A new generation of media-savvy far-right leaders, eschewing the skinhead look in favor of suits, is using Schröder's reforms to score points with voters in the western state of Schleswig-Holstein, which holds elections on Feb. 20. The NDP portrays itself as the party that will revoke the reforms and restore full employment. "Racial slogans are in the background, social issues are in the forefront. That is a more sophisticated and very dangerous strategy," says Hauke Hartmann, an expert on extremism at the Bertelsmann Foundation, a Gütersloh think tank.
Other far-right parties, such as the German People's Union and the Republicans, have put aside their differences to work together. If the NDP gets more than 5% of the Schleswig-Holstein vote, the threshold for winning seats, it would be a step closer to its goal of representation in the national Parliament. "If we succeed in campaigning as a single force, then we will succeed in becoming a nationalist voice just like other nationalist parties have done in France, Belgium, Italy, and other countries," says Johannes Müller, a physician turned politician who is a member of the NDP's delegation to Saxony's legislature.

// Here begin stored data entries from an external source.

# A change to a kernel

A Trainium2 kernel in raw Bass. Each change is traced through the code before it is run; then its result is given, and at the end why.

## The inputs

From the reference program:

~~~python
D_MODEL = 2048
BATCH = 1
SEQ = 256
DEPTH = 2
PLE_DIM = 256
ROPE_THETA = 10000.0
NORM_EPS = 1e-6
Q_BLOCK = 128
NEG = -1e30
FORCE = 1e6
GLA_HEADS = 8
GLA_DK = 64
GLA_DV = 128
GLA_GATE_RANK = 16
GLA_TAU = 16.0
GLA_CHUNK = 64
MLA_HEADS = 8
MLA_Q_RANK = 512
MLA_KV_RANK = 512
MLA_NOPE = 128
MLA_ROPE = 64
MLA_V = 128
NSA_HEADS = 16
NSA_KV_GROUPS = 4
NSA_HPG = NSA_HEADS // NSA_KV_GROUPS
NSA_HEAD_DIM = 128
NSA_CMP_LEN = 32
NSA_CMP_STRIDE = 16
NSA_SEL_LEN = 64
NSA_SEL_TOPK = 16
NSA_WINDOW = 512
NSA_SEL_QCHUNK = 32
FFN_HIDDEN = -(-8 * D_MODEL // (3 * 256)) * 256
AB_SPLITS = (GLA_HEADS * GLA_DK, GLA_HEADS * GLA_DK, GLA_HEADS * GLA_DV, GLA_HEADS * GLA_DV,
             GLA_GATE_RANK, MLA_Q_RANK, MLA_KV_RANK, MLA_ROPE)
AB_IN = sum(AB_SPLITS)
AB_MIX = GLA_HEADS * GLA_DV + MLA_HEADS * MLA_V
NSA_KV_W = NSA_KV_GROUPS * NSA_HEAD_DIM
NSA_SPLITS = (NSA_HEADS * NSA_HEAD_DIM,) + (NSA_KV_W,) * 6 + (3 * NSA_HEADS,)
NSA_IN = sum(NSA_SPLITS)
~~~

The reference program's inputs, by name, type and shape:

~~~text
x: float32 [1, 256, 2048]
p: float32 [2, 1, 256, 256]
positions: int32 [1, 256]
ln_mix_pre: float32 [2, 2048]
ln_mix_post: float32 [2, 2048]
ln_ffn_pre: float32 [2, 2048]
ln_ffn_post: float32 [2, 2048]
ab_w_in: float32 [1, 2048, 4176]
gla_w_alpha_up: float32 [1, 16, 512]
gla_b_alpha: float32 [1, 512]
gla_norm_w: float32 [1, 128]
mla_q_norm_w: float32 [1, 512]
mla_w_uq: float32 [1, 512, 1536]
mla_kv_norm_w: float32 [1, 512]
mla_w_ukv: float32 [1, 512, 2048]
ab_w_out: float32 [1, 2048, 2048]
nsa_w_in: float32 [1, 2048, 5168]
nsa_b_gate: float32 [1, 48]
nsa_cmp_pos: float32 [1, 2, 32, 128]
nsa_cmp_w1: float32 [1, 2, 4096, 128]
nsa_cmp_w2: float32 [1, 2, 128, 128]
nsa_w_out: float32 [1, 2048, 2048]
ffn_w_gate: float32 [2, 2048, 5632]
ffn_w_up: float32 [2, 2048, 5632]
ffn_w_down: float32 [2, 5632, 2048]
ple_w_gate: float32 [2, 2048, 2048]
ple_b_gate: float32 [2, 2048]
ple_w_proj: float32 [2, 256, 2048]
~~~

So far neither Schröder's Social Democrats nor the Christian Democrats has found a coherent strategy to deal with the far right. On the contrary, the rise of the NDP -- dramatized by demonstrations on the Feb. 13 anniversary of the allied fire-bombing of Dresden -- has inflamed a power struggle within the center right. Bavarian Prime Minister Edmund Stoiber accused Schröder on Feb. 9 of creating fertile ground for extremists by failing to cut unemployment. But critics say Stoiber, who boasts of his success marginalizing the far right in Bavaria, is using the issue to displace rival Angela Merkel, chairman of the Christian Democrats, as center-right candidate for Chancellor.
Experts in extremism say party infighting plays into the hands of the right wingers. Instead, the mainstream parties need to better explain how reform will lead to faster growth. "The best protection against right-wing radicalism is a healthy economy," says Matthias Jung, director of Mannheim-based pollster Elections Research Group.

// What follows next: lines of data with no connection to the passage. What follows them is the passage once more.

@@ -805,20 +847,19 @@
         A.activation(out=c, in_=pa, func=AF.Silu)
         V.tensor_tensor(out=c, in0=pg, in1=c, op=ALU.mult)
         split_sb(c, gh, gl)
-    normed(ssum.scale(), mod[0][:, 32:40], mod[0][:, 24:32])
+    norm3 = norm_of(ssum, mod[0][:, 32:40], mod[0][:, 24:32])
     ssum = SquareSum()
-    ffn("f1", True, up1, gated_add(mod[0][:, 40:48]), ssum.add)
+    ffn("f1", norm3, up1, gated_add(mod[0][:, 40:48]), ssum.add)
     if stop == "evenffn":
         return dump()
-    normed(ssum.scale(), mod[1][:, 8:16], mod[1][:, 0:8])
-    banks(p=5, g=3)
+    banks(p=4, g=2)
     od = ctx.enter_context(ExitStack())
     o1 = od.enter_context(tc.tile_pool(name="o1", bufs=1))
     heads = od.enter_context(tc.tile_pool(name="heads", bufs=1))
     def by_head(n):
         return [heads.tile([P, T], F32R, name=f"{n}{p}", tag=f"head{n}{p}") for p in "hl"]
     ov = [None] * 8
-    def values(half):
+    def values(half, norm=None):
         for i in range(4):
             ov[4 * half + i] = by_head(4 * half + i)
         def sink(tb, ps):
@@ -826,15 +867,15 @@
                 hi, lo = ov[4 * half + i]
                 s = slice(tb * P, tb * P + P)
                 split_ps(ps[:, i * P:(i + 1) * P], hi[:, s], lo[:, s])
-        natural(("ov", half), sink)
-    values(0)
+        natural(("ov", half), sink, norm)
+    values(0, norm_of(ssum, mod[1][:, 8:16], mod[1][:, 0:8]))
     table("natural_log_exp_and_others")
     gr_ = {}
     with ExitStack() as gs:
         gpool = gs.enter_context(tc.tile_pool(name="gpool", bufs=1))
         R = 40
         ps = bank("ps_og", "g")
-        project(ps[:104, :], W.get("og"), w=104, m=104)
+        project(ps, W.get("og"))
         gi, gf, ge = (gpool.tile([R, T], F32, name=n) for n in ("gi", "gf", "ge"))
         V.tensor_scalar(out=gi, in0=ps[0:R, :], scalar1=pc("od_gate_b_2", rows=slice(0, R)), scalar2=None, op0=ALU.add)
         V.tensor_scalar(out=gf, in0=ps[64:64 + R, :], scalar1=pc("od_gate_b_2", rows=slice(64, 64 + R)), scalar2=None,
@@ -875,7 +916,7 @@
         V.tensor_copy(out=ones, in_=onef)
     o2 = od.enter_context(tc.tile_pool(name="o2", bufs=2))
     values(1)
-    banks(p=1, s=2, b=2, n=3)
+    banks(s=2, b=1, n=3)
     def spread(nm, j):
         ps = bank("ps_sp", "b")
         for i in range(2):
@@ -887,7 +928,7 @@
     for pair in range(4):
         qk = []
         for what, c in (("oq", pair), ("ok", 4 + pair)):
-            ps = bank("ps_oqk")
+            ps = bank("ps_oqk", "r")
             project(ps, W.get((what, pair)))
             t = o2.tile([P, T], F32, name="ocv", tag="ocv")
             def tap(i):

Meanwhile, right-wing groups are softening their image further by offering social programs for young people. "They try to dismiss us as a fringe group. We come from the center of society," declares Matthias Paul, a clean-cut 27-year-old in the NDP's Saxony delegation. The NDP has also established ties with similar parties throughout Europe. They will not be able to seize power. But they are sowing confusion amid the forces of democracy.